What are the main LangChain modules?

The main modules of LangChain include prompts, LLMs, document loaders, vector stores like Deep Lake, utils, chains, indexes, agents, memory, and chat.

Can I use LangChain to query financial data?

Yes. With Deep Lake as your vector store, you can store your financial pdfs or csv files and their embeddings and ask questions on top of your financial data.

How can I get started with LangChain?

Research: After reading this ultimate guide, familiarize yourself with the LangChain project, its goals, and its underlying technology. Read the documentation, and explore related LangChain articles to build a solid foundation.
Join the Community: Connect with the LangChain community discord and follow them on Twitter to stay updated on the latest developments.
Experiment with LangChain Sample Projects: Start by experimenting with sample projects for code understanding, building chatbots or answering questions over specific documents or webpages.

How does LangChain help with prompt management and optimization?

LangChain provides prompt templates and various agents that can use LLMs to decide what actions should be taken. In theory, you can use LangChain to iteratively optimize your prompts.

How old is LangChain?

LangChain is was launched in October 2022. At the time of writing this article, it was approximately 7 months old.

Is LangChain open-source?

Yes, LangChain is is fully open-source and comprises Python and Javascript libraries.
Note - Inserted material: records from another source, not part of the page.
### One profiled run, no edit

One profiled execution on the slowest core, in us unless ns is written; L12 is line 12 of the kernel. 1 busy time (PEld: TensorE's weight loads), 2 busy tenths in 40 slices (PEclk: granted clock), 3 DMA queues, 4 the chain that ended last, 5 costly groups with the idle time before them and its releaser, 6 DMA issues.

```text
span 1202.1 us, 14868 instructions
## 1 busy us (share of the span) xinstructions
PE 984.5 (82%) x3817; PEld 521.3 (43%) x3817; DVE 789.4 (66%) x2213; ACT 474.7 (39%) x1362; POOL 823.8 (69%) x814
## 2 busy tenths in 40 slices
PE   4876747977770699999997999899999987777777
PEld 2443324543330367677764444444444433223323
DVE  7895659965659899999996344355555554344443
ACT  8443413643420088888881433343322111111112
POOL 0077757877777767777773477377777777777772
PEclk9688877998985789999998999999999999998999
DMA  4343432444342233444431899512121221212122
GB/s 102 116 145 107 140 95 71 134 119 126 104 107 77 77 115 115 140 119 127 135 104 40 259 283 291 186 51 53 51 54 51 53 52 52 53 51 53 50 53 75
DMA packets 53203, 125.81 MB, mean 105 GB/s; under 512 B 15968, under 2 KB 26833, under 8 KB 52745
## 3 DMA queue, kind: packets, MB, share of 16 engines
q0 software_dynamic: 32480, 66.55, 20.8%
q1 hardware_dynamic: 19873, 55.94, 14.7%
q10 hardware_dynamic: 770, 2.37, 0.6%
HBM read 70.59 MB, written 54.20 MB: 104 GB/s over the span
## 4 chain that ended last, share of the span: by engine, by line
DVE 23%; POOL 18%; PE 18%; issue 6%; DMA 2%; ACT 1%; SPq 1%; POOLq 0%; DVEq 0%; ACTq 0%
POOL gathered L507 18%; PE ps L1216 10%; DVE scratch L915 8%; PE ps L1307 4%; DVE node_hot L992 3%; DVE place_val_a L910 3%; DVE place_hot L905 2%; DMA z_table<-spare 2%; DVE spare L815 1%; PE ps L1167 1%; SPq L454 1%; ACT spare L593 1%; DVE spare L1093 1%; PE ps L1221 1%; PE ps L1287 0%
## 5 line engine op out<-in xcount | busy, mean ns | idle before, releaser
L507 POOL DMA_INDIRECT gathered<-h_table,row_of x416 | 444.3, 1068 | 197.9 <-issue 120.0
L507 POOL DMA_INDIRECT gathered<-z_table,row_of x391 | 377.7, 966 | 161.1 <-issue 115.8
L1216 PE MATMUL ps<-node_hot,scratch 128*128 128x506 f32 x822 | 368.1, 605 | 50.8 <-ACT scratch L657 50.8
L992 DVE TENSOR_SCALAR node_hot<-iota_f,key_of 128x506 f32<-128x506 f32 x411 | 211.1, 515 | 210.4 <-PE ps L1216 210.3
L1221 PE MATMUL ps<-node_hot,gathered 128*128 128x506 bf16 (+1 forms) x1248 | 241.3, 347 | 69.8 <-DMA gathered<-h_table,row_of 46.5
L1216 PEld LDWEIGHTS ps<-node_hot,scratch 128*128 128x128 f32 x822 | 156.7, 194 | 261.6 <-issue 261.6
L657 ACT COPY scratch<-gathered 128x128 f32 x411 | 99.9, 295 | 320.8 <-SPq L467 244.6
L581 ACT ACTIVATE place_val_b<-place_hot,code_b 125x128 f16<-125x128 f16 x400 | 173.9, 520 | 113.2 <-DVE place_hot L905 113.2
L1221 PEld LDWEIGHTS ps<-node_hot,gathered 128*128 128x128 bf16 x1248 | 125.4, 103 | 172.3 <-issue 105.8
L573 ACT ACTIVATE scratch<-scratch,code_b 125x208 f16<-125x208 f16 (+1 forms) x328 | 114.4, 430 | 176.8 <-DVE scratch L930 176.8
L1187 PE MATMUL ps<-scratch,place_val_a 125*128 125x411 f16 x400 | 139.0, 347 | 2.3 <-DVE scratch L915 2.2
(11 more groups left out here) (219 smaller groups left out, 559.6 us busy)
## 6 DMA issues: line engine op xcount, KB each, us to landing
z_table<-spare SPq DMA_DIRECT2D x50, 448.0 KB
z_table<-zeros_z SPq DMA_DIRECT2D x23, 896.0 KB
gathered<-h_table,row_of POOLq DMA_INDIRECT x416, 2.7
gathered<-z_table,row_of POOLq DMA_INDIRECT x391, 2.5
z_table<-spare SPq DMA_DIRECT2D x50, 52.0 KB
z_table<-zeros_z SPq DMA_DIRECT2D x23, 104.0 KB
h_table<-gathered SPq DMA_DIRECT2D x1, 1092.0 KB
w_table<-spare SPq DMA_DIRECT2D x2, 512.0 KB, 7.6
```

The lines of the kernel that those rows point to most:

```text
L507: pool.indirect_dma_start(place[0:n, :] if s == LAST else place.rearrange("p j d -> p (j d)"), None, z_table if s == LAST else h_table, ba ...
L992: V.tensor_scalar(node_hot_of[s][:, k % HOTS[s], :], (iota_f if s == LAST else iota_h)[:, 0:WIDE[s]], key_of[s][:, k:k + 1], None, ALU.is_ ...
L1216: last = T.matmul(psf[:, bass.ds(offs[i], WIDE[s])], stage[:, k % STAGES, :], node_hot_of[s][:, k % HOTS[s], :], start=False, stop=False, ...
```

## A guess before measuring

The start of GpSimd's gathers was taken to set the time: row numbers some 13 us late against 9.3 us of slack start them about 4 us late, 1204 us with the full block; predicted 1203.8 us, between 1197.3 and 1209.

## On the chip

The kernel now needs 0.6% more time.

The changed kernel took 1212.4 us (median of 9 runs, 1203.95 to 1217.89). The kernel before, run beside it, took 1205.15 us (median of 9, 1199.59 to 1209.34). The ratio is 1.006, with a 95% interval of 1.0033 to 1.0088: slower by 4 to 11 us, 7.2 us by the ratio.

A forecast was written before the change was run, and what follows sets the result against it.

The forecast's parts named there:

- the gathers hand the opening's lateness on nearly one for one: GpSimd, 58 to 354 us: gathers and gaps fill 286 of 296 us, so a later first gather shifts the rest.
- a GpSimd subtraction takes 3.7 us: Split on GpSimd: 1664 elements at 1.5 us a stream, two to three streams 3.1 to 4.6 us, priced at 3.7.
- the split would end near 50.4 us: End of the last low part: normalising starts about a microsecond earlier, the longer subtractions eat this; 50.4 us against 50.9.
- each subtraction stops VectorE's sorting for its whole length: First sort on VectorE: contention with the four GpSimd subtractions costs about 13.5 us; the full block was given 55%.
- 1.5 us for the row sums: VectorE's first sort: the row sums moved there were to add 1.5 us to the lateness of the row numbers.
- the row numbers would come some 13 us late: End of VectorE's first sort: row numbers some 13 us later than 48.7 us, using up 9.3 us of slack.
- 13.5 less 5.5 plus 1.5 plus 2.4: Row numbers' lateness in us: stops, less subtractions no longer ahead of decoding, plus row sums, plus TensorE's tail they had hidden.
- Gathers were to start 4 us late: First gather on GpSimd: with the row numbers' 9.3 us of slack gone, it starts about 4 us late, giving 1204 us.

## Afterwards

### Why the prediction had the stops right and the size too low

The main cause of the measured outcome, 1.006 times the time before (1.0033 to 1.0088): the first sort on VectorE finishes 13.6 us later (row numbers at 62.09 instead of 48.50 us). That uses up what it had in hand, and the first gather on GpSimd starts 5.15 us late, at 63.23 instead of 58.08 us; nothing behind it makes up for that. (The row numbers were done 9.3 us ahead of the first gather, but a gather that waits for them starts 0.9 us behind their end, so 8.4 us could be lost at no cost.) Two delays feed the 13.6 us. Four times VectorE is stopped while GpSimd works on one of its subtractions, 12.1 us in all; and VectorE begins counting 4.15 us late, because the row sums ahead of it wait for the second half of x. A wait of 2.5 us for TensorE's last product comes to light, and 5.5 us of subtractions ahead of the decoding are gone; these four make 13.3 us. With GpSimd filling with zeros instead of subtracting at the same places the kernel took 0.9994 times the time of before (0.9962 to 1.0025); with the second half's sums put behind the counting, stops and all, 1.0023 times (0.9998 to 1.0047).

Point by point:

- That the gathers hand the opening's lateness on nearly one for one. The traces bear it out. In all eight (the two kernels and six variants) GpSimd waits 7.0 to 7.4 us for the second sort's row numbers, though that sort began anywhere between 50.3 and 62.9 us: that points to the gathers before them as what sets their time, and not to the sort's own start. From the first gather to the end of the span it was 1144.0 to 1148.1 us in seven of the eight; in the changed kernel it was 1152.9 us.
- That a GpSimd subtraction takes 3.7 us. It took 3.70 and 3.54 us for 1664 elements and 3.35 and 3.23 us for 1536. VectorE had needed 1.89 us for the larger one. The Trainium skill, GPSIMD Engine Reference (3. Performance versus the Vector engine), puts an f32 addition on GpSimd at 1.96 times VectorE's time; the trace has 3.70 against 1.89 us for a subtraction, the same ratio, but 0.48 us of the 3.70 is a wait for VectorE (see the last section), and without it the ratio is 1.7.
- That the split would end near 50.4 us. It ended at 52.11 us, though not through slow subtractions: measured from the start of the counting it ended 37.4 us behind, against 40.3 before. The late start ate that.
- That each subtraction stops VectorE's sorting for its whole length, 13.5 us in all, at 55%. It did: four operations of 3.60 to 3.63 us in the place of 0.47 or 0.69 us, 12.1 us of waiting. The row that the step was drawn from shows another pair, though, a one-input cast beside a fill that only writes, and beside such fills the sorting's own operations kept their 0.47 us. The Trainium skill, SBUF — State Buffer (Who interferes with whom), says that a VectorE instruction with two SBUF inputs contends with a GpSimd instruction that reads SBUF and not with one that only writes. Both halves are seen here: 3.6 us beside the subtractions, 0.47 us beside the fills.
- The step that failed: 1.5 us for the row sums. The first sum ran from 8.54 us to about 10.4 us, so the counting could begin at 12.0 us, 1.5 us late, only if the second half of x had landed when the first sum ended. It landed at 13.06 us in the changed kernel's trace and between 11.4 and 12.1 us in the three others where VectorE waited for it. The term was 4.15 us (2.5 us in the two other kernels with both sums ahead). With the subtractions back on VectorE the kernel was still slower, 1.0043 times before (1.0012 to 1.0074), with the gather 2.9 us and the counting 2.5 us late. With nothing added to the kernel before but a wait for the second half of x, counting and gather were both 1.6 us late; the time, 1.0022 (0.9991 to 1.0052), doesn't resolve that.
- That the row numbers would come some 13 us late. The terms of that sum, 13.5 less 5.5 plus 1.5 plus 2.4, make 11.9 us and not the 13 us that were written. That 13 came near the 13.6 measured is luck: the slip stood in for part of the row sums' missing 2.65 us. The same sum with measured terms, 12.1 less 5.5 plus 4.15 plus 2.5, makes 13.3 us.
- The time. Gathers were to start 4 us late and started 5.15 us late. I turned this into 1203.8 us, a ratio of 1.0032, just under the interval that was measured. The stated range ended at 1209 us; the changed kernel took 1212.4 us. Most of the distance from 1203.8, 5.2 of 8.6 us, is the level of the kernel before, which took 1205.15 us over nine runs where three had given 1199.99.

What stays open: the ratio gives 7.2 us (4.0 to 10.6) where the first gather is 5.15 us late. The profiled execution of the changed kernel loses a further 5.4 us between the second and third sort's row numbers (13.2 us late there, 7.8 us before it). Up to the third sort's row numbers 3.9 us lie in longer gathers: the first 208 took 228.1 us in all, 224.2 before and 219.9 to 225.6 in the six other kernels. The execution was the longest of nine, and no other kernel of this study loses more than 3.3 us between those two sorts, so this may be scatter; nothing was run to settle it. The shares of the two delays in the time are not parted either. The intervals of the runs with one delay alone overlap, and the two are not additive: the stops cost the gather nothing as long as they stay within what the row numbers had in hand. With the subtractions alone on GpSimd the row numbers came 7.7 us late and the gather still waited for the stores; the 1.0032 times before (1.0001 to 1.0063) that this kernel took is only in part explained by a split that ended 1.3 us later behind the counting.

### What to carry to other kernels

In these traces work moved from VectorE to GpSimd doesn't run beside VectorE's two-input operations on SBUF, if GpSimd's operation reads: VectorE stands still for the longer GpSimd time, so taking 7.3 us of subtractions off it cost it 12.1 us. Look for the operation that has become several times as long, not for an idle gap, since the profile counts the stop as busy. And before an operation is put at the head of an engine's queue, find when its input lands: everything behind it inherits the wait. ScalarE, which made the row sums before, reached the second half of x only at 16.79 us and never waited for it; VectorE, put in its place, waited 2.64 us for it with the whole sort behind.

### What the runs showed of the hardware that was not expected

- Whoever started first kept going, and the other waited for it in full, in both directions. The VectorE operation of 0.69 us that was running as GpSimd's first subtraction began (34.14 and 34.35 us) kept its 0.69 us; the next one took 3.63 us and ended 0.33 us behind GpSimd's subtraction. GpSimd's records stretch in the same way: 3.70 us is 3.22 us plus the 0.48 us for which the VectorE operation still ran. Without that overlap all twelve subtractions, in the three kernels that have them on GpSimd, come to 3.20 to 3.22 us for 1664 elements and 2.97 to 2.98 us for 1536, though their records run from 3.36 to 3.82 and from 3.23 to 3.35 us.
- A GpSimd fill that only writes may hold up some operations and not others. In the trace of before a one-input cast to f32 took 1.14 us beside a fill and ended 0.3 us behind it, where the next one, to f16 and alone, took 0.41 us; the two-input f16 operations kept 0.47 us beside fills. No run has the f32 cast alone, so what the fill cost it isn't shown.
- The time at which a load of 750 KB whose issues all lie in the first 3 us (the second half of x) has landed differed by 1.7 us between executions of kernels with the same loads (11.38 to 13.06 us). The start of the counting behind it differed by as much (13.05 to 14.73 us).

What is the use of LangChain?

LangChain allows users to build advanced AI applications using large language models (LLMs) for various tasks, such as chatbots, Generative Question Answering (GQA), code understanding or summarization. The library is designed to “chain” together different components, including prompt templates, LLMs, agents, and memory, to create sophisticated use cases around LLMs. LangChain supports both OpenAI’s GPT family of models, as well as open-source alternatives, offering flexibility and adaptability for developers.